Pulled from where the gunshot wounded lie and car-less, home-less
schizophrenics wander; to the fringes, where there’s easy highway access
for Hummers and Ram trucks to roll in. A hotel of health where every
astronomically price-tagged bell and whistle is hauled out with glee – and covered!
Admin aghast at the outpouring for ventilators and overtime until
enlightened on the return. With the blessed onslaught of the pandemic,
refrigerated trailers needed to be rented from the knackers for the expired
overflow. Skulls nodded. Small price to pay.
This poem is about when my town’s 3 hospitals, at one time operated by 3 separate “non-profits,” over time became owned by one mega, Christian health-care corporation. A few years ago this corporation decided to shut down the three older hospitals after they were finished building a gigantic tower type hospital away from the poor neighborhoods downtown, on the same site as the newest of the older 3. Instead of choosing an architect that had experience in building hospitals, instead they chose an architect with experience in designing hotels. There were supposed to be two banks of elevators running through the middle of the building but at some point they decided only one was needed. Instead of having one locked supply room on each floor, accessible only to health-care workers and those delivering the supplies to it, they did away with that and designed individual revolving carousels that turned in to each room as a way that supplies could be loaded into them from the halls and accessed by carers instead of taking steps to the supply room. Maybe in a hospital that is germ-free and especially one without a deadly virus killing thousands per day, the carousels turning in and out of isolation rooms would have been a good idea. The refrigerated trailers standing outside of the hospital for the overflow of covid corpses from the morgue is true. That they were rented from the knackers is hyperbole.
About the top image It is not the new hospital in my town, but it is an interesting structure.

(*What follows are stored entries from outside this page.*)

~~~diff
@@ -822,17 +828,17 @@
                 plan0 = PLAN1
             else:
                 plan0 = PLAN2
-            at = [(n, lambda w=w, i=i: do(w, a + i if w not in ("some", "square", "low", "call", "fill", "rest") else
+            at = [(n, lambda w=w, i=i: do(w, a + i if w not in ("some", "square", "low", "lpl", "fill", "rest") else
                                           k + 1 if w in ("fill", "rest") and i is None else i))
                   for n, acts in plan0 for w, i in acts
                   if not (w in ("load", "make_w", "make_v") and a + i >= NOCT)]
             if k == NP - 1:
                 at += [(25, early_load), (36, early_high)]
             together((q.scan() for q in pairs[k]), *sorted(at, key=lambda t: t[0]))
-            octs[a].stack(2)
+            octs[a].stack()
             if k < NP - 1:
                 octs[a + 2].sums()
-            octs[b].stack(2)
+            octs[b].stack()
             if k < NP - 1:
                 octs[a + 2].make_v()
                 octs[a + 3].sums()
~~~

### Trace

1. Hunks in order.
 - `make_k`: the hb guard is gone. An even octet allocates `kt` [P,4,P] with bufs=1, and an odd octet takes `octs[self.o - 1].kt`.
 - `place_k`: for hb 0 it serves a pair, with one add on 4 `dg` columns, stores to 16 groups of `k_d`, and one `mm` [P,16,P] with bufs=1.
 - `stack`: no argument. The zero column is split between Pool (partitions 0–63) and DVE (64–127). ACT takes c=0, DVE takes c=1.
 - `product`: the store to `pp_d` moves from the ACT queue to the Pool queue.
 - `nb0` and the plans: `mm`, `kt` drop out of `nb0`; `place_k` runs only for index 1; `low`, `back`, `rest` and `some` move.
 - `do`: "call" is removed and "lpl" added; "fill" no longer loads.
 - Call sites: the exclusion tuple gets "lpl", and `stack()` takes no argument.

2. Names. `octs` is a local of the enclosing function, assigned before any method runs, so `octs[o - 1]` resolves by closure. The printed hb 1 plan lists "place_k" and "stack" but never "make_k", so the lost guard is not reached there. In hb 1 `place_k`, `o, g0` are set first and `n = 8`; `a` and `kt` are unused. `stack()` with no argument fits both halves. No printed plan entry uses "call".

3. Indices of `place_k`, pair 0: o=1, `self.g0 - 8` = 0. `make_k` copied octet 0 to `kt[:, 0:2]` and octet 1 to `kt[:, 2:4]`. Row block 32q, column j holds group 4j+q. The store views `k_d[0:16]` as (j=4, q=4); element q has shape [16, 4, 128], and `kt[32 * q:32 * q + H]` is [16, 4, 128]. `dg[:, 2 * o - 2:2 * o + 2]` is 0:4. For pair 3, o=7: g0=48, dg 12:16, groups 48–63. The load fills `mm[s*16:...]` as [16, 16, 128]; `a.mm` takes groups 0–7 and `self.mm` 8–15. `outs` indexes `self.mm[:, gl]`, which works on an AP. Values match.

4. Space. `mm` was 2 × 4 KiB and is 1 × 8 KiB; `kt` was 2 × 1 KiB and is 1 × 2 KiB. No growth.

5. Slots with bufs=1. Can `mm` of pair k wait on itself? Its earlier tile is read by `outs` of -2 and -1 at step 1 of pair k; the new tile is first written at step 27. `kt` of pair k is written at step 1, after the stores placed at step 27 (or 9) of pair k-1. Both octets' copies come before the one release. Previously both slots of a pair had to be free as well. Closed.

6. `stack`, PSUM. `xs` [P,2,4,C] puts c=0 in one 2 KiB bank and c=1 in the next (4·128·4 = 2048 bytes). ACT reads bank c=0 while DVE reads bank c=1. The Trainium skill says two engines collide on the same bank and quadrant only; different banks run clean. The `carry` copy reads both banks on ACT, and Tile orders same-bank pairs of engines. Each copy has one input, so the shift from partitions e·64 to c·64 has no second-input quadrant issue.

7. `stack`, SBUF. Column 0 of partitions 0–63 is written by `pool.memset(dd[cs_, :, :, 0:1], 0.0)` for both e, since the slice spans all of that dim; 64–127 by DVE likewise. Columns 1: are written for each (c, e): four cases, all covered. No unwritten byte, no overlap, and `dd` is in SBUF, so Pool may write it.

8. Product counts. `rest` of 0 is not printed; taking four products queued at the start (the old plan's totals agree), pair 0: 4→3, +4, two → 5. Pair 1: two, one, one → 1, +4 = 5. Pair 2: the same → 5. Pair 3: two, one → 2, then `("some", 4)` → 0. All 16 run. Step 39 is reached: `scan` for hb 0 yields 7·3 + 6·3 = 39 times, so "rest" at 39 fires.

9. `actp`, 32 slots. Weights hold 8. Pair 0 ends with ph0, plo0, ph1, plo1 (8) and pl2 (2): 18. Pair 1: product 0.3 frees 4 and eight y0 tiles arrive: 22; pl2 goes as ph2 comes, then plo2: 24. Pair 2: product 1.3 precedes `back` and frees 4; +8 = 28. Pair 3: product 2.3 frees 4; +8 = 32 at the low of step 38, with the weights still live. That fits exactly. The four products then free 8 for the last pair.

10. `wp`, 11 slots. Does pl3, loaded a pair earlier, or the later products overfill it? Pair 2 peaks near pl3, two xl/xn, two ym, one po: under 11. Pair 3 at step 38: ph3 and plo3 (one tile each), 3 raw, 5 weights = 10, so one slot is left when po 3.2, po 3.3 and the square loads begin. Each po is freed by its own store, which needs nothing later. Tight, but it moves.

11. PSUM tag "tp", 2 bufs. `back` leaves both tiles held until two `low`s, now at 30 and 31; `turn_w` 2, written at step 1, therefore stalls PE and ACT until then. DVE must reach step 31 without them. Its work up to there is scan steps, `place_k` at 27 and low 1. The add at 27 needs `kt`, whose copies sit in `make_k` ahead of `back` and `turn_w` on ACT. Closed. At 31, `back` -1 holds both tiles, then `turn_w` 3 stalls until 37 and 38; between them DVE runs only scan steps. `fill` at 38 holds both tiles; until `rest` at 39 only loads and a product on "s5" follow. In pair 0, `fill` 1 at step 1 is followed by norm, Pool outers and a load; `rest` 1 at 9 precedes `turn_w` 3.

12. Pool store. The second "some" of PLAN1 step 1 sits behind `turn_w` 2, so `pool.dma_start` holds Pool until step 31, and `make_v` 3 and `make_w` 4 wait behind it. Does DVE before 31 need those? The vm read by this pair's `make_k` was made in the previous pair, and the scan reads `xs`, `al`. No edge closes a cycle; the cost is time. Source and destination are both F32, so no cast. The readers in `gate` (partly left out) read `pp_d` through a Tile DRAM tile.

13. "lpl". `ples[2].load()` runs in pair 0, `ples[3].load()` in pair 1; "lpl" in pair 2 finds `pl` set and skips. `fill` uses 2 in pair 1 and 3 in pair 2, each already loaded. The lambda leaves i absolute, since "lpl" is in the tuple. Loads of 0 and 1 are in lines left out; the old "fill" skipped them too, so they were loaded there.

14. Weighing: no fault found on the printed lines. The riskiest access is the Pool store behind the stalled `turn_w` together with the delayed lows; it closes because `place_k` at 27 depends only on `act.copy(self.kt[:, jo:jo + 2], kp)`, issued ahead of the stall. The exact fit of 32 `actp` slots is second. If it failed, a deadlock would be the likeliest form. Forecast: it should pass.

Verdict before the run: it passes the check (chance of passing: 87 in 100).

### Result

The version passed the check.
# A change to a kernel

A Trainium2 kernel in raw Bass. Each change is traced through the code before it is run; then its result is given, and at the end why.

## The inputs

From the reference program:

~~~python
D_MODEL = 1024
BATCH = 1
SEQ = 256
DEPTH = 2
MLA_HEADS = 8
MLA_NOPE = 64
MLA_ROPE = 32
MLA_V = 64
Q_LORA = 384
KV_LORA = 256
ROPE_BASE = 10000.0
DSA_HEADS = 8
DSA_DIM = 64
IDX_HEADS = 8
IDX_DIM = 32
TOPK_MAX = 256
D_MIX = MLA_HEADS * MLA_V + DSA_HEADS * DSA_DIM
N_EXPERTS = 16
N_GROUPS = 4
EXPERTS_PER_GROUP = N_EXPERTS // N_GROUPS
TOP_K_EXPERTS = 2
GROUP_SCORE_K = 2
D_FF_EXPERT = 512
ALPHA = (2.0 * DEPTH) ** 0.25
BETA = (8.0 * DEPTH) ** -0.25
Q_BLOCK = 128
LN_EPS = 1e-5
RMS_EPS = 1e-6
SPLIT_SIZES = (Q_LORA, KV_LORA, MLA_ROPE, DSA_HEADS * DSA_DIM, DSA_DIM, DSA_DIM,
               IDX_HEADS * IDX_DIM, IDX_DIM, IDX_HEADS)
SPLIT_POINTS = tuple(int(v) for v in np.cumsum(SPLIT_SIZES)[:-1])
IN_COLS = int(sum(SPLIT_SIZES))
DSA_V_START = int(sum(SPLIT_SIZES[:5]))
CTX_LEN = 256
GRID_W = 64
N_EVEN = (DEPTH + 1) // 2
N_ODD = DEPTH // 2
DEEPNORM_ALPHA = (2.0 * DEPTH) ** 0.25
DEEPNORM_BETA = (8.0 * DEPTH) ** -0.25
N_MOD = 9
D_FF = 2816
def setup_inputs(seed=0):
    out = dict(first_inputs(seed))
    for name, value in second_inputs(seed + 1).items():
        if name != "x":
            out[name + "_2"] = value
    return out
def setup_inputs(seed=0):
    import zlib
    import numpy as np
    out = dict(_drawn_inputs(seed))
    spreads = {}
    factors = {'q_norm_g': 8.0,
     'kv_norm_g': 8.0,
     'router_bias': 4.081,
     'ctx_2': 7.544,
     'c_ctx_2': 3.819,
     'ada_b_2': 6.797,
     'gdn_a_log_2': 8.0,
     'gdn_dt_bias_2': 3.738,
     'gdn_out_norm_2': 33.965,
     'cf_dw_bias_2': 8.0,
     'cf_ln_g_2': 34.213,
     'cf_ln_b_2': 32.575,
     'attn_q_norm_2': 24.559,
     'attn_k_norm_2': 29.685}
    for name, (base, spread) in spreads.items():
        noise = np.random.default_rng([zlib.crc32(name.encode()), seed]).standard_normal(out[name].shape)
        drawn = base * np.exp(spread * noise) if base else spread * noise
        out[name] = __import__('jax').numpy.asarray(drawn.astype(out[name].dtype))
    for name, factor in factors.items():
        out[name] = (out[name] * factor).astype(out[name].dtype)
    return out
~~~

Church of Our Lady of Health, Velankanni, Nagapattinam, Tamil Nadu at dusk. This 17th Century Roman Catholic Shrine is a very popular pilgrimage centre in South India. Velankanni was, in the early 17th Century an active sea port dealing with spices and other oriental goods. The shrine started as a small thatched shed erected by the local Christian converts following the vision of Virgin Mary, first to a milkman and then a buttermilk seller and a rich local resident. The Church rose to prominence when a number of Portuguese sailor-traders whose ship got caught in a cyclone in the Bay of Bengal off Velankanni was miraculously saved by The Holy Mother and brought safely to the thatched structure. The grateful survivors built the first cement and brick church building as a mark of gratitude. This became a frequent destination of thanksgiving and worship for the Portuguese and for many local Christians. The Church was made a Parish in 1771 and elevated to the status of a Basilica in 1962. During the Feast of Nativity of Our Lady in September more than 2 million devotees, belonging to all religions and coming from far away places attend the functions. The Shrine is especially famous for its power to cure physical and mental illness.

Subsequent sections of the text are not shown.